Just an ordinary Thursday

*Disclaimer: I want to start off by saying we know we are lucky that our little girl does not have cancer or another terminal illness, that she wasn’t snatched away or killed in a car accident.  We are very grateful for what we have. But we also have the right to grieve. Each person can only deal with the situation they are given. This post wasn’t written to start some sort of pity competition between parents about who has the sickest kid.  It is a chance for me to express my emotions about our situation and grieve about what we have lost. Every person has the right the grieve about their own situation – no matter how big or small. 

 

 

I have done a lot of crying in the past couple of weeks. Mainly silent sobbing in the dark while I sat in an arm chair beside my little girl as she slept beneath crisp white sheets and hospital blankets.  Mostly I cried for her, the loss of a simple and regular childhood, the loss of her vibrant and carefree nature, the loss of that innocent “nothing-can-hurt-me” light in her eyes.

My carefree baby girl

But I also cried a lot for myself. Of all the things that had been so simple; school, work, eating out at restaurants, sleeping… that was probably the worst, when I realised I will never truly sleep again. I have cried because I love my job and I worry that I may not be able to give it my all any more. I have cried because the dreams that I thought were almost in reach now seem very, very far away again. And I have cried because I am scared of losing my baby girl in the depth of the night while I sleep through my alarm.

On Thursday the 21st of November at 6:30pm my six year old daughter was officially diagnosed with type 1 diabetes.  It has taken near on 3 weeks for me to write this down as I was, and to some extent still am, in a state of denial.  There was no dramatic scene that played out before our diagnoses, no inevitable family history that set the scene.  There was nothing except one annoying little habit, I thought. Endless trips to the bathroom that kept us up at night.  Which led to a grumpy Facebook post, some fortunate coincidences and some very helpful advice of friends and family.

I remember the exact moment our lives began to turn, when I picked up my phone and read the text from my husband, “Miss A blood sugars are a little high, perhaps having that chocolate frog before we went into the doctor was a bad idea”. I remember grumbling at my phone thinking this was going to mean extra testing – perhaps something like that fasting test you do when you are pregnant, never thinking there was actually anything wrong.  I rang expecting to him to say, “she’s fine, doctor just wants to make sure, it’s just a little abnormal.”  But what he said was that her levels were so high that they were on their way to the Royal Children’s Hospital in Brisbane.  I think even then I held onto some hope that we would get there and they would say that it was possible that it was just a virus or something temporary.

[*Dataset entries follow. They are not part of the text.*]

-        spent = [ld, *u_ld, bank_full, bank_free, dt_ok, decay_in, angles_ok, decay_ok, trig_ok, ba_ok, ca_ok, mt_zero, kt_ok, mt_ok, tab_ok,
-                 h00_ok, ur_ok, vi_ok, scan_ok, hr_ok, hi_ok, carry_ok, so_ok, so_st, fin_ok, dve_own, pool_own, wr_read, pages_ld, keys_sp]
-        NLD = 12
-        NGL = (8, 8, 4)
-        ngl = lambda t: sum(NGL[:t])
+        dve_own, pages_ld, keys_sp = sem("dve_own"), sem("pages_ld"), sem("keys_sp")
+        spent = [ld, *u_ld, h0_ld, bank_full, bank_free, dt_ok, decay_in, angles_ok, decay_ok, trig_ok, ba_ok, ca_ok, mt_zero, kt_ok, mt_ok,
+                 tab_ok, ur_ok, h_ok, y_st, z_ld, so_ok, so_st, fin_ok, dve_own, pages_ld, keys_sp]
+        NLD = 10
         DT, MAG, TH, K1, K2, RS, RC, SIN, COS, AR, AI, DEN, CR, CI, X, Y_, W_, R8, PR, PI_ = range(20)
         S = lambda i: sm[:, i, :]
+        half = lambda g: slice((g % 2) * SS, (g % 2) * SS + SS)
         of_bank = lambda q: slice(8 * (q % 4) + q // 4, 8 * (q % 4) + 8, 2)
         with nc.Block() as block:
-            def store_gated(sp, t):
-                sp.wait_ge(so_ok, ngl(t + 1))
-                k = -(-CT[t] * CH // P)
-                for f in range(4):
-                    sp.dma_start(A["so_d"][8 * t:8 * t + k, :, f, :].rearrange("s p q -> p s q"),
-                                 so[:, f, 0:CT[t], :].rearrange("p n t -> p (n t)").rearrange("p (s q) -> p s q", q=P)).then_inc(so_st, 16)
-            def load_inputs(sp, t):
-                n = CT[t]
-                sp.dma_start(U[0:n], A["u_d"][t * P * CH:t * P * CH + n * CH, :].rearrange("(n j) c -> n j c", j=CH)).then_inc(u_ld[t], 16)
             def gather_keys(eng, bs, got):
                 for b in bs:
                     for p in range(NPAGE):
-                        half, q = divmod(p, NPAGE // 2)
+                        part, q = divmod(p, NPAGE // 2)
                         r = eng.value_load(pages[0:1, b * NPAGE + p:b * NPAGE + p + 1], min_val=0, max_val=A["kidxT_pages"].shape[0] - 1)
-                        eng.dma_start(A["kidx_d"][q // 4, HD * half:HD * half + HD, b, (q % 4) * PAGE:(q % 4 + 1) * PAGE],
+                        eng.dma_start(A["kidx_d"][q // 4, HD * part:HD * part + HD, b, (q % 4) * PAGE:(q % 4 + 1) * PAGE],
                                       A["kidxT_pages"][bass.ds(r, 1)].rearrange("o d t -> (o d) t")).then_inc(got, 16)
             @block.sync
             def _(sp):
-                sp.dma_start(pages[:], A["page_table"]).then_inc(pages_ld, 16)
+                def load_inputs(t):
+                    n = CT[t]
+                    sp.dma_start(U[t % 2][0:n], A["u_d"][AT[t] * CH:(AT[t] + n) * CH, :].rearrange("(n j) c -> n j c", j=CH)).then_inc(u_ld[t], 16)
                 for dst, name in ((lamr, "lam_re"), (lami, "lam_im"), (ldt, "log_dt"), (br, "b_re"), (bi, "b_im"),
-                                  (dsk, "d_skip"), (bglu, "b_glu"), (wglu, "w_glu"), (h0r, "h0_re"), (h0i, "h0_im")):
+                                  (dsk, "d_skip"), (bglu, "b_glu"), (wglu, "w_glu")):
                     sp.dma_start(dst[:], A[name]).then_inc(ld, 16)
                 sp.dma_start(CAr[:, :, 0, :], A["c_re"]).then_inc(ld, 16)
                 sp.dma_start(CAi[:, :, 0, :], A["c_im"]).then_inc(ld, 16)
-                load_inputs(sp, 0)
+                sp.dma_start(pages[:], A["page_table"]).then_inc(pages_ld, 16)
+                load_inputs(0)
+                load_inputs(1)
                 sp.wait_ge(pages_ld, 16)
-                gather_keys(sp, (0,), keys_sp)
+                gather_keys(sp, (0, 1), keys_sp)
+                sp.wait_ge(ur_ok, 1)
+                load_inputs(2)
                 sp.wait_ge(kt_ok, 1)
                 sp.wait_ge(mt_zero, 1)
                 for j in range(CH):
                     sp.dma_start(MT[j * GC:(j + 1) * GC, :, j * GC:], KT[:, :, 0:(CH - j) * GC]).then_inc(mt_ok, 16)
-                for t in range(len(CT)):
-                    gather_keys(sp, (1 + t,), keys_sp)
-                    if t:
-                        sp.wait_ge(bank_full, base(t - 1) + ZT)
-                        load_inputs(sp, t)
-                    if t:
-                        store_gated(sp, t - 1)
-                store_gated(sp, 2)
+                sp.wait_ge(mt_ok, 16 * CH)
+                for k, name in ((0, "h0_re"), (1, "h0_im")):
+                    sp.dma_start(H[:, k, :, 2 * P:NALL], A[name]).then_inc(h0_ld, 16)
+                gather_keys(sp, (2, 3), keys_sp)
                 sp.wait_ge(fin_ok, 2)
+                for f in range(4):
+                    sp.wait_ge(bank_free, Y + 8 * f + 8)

The first time I lost it was when I picked my son up from after school care and had to tell him we were on our way to the hospital because they thought his sister had diabetes. By the time I shuffled through the snails-pace traffic that special numbness that gets you through difficult situations had gratefully set in. As I came in the door of the emergency ward there was my gorgeous girl, eyes bright and shining getting a cannula inserted with barely a blink. It was at that moment that I saw what an incredible little thing she was and I knew if anyone could cope with this it was my brave baby girl. – me I wasn’t so sure about

Still smiling

Still smiling

There were a flurry of doctors and nurses, many questions, many hours spent sitting trying to distract both children from the screams and crying of other children being brought in to emergency in much more heartbreaking and desperate conditions. Finally a nurse came and spoke to me and asked if I would go with her to get something. She told me that we would be doing the first of Miss A insulin injections and what to expect.  She told me we could either tell her what was happening or just surprise her with it. She told me about how she had seen other children react and to expect that we would have to hold her down to inject her – if not now then at some point in her lifetime… her lifetime – yep that hit hard. I have never believed in lying to my kids so we were upfront with her and she was so brave. She watched the whole thing and didn’t even flinch. There were stickers and much praise and a wheelchair ride up to the ward.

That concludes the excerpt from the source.